Unproductive - (18.05.03)

One recurring feature in econo-my.com over the last year has been the absence of a leading economic movement in recent years. The same could be said, since the end of the dot com boom, for management gurus also. One example of this is the lukewarm reception given to Michael Porter's latest book, which covers the competitiveness of the UK economy.

The key debate here is more about the economic ideology rather than management philosophy. Is the UK economy superior to the rest of Europe? If so, is this because it is a more deregulated economic model? If it is structually better then what does it have to do to catch up with the US?

The general conclusion, one which Porter tends to support is that the UK does have some economic advantages from its structure compared to mainland Eurpoe. Porter suggests that the gains in the 1980's however were the easy to obtain ones and that further gains are made more difficult by this. The harder to overcome problems with the UK economy are regional differences, low R&D and poor transport and educational development.

There is nothing strikingly new here and more importantly nothing anyone is disagreeing with. The problem comes that these problems have been known about for many years and yet the UK economy is still fairly unproductive, given the opportunities that it has had for proper industrial restructuring. Some of Porter's solutions are for better management, public private partnerships, science and resarch knowledge transfer clusters. All these things have been tried, achieving some local gains.
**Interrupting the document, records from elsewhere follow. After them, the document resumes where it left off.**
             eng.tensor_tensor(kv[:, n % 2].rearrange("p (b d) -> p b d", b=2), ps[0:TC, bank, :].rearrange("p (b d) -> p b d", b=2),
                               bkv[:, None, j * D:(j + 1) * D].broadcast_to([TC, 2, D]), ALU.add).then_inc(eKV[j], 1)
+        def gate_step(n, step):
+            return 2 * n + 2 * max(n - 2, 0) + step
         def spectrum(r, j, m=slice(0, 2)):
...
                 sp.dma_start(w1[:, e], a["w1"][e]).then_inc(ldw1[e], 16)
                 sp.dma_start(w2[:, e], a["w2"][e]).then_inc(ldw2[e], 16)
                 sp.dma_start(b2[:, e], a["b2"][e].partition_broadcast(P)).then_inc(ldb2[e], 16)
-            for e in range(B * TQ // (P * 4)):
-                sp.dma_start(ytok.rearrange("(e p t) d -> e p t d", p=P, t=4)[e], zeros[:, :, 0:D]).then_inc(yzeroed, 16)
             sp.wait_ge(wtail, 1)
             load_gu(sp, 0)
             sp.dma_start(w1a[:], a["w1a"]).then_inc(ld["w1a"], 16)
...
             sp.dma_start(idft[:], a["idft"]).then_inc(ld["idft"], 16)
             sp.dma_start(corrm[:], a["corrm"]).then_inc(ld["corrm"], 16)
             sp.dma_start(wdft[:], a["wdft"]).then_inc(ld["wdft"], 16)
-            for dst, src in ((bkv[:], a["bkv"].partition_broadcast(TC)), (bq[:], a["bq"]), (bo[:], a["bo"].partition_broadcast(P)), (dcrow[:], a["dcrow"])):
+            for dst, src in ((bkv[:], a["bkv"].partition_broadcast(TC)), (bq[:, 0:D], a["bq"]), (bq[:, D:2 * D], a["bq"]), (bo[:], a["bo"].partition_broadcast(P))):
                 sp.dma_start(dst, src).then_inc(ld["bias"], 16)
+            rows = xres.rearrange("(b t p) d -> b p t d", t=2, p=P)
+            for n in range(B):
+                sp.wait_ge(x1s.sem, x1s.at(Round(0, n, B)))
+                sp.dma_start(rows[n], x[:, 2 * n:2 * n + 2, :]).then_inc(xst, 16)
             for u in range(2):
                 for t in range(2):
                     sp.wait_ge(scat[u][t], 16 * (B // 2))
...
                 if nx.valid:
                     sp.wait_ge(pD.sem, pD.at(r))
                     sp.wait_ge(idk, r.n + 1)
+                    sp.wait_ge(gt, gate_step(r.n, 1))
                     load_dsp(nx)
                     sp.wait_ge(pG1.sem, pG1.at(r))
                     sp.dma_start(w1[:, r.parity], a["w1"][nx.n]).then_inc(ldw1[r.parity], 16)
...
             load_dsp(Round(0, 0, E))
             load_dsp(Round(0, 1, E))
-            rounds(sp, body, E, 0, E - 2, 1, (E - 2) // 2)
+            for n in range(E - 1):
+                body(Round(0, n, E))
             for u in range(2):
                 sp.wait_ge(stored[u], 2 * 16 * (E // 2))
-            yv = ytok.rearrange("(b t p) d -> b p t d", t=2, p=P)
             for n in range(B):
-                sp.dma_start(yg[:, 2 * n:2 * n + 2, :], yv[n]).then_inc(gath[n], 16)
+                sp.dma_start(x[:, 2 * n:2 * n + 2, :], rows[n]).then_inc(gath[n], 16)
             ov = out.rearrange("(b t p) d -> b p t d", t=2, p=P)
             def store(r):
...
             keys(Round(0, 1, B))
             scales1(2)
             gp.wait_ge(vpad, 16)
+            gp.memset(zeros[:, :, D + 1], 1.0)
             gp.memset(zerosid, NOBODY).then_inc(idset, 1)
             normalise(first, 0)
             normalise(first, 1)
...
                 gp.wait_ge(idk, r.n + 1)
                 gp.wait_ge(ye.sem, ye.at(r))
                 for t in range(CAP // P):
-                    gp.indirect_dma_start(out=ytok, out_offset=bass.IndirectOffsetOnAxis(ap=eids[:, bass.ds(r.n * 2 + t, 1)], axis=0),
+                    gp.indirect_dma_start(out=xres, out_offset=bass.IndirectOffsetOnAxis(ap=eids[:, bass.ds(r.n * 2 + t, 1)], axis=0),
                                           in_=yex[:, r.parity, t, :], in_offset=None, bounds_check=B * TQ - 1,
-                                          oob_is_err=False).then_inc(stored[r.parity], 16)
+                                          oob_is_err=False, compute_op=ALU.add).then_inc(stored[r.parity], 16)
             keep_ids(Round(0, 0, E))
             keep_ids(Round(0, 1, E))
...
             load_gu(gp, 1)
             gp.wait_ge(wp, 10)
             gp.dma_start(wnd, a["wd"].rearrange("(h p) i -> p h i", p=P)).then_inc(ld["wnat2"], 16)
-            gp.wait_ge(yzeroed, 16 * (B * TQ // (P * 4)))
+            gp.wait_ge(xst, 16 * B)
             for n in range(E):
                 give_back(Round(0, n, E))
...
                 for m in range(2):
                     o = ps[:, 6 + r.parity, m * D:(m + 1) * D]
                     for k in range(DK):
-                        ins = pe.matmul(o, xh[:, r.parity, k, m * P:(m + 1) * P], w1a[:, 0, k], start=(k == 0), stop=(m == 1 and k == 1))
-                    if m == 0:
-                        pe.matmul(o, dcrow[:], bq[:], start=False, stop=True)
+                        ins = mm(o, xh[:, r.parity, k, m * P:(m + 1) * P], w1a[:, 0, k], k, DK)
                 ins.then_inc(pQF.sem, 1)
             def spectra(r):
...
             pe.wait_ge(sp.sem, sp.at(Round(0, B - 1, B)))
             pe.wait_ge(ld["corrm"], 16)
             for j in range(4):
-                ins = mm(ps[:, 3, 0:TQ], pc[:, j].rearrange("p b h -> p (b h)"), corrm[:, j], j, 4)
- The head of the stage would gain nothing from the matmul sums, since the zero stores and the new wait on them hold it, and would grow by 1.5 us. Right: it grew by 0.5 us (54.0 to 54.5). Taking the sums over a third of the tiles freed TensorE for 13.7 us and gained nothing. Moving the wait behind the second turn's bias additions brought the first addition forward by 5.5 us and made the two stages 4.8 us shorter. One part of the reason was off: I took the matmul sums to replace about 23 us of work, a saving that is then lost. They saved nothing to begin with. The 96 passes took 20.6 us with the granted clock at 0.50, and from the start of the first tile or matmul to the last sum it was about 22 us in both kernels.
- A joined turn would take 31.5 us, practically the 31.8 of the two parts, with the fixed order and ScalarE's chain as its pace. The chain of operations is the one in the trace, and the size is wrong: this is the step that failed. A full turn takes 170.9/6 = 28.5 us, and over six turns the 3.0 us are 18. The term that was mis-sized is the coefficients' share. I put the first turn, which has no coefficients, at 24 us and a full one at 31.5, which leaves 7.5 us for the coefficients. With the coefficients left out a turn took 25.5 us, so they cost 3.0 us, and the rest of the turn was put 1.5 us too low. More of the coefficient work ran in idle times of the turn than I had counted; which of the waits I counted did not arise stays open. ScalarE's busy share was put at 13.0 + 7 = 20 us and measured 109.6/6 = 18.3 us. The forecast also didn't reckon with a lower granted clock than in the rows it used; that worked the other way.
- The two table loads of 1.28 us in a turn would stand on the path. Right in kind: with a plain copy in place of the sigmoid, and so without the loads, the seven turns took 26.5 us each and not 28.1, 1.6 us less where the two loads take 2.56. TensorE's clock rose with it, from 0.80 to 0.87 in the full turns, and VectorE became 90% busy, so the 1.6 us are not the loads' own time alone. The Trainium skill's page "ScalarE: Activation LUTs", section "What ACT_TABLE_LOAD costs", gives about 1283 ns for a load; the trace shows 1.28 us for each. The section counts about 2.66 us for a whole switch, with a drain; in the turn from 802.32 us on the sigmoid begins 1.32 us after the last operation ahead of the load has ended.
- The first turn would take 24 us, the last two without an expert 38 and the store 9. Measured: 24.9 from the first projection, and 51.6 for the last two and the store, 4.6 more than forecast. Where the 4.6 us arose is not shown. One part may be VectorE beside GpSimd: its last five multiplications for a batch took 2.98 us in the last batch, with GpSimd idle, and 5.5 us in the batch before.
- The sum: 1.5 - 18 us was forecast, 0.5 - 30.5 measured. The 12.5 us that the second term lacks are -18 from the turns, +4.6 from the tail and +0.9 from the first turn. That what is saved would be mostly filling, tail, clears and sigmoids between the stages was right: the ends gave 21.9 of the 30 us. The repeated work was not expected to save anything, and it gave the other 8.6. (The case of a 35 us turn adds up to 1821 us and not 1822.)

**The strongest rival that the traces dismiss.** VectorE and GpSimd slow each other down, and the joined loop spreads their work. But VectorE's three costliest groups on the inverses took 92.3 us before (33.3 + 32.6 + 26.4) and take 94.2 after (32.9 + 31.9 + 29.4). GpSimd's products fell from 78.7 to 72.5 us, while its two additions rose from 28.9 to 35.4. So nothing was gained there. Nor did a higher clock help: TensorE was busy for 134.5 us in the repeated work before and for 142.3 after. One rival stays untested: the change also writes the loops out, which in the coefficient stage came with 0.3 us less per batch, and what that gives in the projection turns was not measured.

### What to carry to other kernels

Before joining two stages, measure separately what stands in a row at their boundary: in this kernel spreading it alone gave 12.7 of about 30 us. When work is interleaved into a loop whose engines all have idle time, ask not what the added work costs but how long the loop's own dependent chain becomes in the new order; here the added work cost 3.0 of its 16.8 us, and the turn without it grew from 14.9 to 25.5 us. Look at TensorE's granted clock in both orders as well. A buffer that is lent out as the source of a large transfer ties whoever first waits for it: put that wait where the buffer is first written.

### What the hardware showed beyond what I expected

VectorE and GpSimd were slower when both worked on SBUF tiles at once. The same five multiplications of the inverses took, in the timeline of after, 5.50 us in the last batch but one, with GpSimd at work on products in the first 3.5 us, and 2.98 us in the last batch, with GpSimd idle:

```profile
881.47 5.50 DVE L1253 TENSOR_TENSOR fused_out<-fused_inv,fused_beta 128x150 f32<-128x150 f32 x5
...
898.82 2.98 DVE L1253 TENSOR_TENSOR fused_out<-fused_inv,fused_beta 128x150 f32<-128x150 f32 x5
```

However it is on the national scale that these gains need development and co-ordination, something that an industrial policy should cover. However the neoclassical deregulation model rejects these type of macro management of what is seen as micro issues. Better business management would be econo-my.com's first objective of an industrial policy, through linking executive pay to economic engagement of the workforce. That is a dangerously brave policy for a government to persue, especially one that prides itself on achieving business consensus, but it would be a step towards resolving this debate.